= Exercise objective =
Every line from the one with "A Trainium2 kernel" through the end of the records below should be restated word for word, and nothing outside that span.

Source data

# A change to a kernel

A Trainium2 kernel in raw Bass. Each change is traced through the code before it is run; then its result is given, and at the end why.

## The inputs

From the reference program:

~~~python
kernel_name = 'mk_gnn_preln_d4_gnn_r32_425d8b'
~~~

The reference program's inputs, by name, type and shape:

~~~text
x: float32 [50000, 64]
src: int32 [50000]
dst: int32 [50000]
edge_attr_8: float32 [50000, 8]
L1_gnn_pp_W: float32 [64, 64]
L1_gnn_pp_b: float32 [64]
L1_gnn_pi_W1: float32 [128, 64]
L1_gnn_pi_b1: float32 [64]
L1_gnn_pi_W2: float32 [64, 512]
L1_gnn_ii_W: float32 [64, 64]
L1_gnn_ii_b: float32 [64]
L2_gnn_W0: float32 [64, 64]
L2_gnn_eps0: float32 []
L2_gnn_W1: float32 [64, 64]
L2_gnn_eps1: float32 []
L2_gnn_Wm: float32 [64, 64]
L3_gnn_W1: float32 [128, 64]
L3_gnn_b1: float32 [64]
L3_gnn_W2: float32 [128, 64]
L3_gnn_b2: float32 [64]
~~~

= Output of the exercise =
A Trainium2 kernel in raw Bass. Each change is traced through the code before it is run; then its result is given, and at the end why.

## The inputs

From the reference program:

~~~python
kernel_name = 'mk_gnn_preln_d4_gnn_r32_425d8b'
~~~

The reference program's inputs, by name, type and shape:

~~~text
x: float32 [50000, 64]
src: int32 [50000]
dst: int32 [50000]
edge_attr_8: float32 [50000, 8]
L1_gnn_pp_W: float32 [64, 64]
L1_gnn_pp_b: float32 [64]
L1_gnn_pi_W1: float32 [128, 64]
L1_gnn_pi_b1: float32 [64]
L1_gnn_pi_W2: float32 [64, 512]
L1_gnn_ii_W: float32 [64, 64]
L1_gnn_ii_b: float32 [64]
L2_gnn_W0: float32 [64, 64]
L2_gnn_eps0: float32 []
L2_gnn_W1: float32 [64, 64]
L2_gnn_eps1: float32 []
L2_gnn_Wm: float32 [64, 64]
L3_gnn_W1: float32 [128, 64]
L3_gnn_b1: float32 [64]
L3_gnn_W2: float32 [128, 64]
L3_gnn_b2: float32 [64]
~~~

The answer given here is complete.